When the gods want to punish us, they answer our prayers.”  --Oscar Wilde

"Nor do the gods appear in warrior's armour clad
To strike them down with sword and spear
Those whom they would destroy
They first make mad."---Bhartṛhari

Kiwi's are mad about property.  We know nothing else! 

Yeah, when near 100% of all people "know" something to be "absolutely, positively true" then it usually serves to bet against the crowd, despite being despised for doing so.  It amazes me the disdain, generally that owners of property have against renters of their very property- these are their customers!  When common sense is lost, it's best to bet against the crowd.  

  Selling real estate to one another, while spiking property prices in Japan in 1989, didn't work out so well for "investors" in the long run, not to mention their banks, now all zombies.  Buyers evaporate, as they did in Japan, and now America, then who will be your greater fool when it's time for you to sell?  Sellers abound, but who's buying in Japan, as their thier property owners continue to retire?

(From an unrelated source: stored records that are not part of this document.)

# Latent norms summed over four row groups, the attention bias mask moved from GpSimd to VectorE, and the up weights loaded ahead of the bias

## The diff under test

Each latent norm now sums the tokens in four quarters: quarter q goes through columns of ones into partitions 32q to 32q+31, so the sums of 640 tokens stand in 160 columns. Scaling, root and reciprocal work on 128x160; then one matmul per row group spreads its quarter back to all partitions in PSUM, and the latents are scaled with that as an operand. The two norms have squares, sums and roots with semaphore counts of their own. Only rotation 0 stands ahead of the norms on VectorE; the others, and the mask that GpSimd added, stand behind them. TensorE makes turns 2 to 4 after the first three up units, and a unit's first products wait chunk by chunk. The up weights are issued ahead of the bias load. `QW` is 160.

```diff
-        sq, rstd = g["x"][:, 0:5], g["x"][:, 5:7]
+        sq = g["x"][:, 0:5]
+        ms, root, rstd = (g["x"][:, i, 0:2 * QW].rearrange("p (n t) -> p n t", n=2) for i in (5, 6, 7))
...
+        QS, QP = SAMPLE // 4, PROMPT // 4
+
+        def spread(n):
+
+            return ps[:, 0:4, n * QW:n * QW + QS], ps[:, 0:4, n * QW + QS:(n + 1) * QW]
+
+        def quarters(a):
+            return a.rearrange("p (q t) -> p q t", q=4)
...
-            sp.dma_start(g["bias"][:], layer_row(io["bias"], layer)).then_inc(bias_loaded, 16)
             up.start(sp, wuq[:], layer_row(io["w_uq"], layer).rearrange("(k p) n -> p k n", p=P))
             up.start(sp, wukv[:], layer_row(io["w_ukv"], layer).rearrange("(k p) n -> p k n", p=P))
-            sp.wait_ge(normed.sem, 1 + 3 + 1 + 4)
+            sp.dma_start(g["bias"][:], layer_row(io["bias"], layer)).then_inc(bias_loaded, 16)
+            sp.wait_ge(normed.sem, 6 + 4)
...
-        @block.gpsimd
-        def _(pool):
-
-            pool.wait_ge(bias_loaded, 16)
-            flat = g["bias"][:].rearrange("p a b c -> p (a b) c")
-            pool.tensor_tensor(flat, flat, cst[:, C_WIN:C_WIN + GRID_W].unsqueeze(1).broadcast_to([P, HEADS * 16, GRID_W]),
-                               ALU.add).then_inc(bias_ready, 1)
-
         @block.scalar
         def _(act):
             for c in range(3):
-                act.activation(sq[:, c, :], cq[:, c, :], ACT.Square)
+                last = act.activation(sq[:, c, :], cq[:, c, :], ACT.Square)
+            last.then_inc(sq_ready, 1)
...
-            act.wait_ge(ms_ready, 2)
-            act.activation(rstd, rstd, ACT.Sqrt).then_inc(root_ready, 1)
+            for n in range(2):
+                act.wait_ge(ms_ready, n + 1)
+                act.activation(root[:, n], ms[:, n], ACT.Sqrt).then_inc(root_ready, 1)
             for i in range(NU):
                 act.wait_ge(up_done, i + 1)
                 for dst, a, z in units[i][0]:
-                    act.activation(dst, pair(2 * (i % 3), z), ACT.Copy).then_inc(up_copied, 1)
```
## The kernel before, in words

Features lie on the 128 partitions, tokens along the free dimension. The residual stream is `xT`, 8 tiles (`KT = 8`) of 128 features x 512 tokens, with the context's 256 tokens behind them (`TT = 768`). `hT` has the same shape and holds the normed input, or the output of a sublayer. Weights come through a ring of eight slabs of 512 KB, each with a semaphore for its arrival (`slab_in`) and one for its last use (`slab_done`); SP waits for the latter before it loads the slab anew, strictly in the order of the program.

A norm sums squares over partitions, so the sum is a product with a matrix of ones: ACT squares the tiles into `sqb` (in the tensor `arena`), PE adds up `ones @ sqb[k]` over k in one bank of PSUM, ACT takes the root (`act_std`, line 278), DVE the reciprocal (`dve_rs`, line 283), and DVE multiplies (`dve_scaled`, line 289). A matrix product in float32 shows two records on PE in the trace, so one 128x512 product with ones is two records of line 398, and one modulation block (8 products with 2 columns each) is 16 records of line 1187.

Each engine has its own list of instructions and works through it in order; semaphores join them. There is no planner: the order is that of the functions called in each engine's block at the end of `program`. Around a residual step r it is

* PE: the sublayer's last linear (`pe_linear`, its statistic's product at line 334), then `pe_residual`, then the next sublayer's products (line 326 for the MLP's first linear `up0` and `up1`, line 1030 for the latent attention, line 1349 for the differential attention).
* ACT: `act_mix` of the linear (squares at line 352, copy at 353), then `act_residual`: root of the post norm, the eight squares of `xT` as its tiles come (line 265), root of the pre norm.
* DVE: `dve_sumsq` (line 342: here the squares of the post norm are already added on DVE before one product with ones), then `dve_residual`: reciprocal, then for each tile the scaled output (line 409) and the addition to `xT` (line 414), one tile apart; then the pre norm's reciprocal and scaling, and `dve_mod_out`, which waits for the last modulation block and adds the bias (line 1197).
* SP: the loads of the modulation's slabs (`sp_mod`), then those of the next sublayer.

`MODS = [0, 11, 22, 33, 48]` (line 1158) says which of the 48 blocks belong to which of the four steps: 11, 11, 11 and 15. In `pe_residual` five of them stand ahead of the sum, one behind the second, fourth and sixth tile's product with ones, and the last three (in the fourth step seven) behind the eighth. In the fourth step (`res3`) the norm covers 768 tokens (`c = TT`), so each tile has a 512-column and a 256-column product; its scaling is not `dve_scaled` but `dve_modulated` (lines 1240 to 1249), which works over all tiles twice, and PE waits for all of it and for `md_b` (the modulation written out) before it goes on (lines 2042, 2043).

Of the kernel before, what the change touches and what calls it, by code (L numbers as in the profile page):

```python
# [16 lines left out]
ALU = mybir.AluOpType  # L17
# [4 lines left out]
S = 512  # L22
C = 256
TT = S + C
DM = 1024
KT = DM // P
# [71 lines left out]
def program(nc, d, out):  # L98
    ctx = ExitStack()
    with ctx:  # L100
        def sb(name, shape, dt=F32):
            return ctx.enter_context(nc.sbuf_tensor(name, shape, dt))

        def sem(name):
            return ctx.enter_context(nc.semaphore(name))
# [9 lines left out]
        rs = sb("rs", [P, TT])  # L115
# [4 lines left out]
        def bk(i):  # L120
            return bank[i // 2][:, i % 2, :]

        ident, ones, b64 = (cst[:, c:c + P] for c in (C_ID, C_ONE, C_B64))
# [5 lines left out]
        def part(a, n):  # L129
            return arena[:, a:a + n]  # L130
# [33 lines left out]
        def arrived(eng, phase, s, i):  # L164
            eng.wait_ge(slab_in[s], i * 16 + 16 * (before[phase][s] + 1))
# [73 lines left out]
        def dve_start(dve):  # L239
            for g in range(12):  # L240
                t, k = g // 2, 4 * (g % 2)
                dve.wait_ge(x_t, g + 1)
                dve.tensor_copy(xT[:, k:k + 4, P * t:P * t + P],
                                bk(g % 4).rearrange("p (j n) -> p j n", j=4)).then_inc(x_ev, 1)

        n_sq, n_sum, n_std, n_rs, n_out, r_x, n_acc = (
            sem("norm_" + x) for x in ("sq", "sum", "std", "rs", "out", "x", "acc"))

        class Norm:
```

Remember  America,EU -->  China  --> OZ --> NZ    and GFC continues, making demand sick

All Aussie banks are overleveraged with debt, against their now sliding property market.  Zombie banks coming to OZ, soon, just like Japan.  I think they are walking dead, now, in fact. 

Your average indebted Kiwi is not far behind.  Yet, the only thing they know is to "buy property."  It's almost sad.  I agree with GBH, stocks are arguably a safer place for money.  Don't like margin?  Try trading without it!  You DON'T have to take the margin loan, if you don't want to.  It too is DEBT! 

You are parking your money, that's all, same as if you park it in property, but without the management headaches.  It's making the same bet on the economy "working out" but your losses are limited only to your cash invested.  Compare this to an unpaid debt?  One that follows you for years after a mortgagee sale? 

The days of Aussies and Kiwi's choking on debt will come to an end, and then the vomiting starts.  It's happening now...if you know where to look. 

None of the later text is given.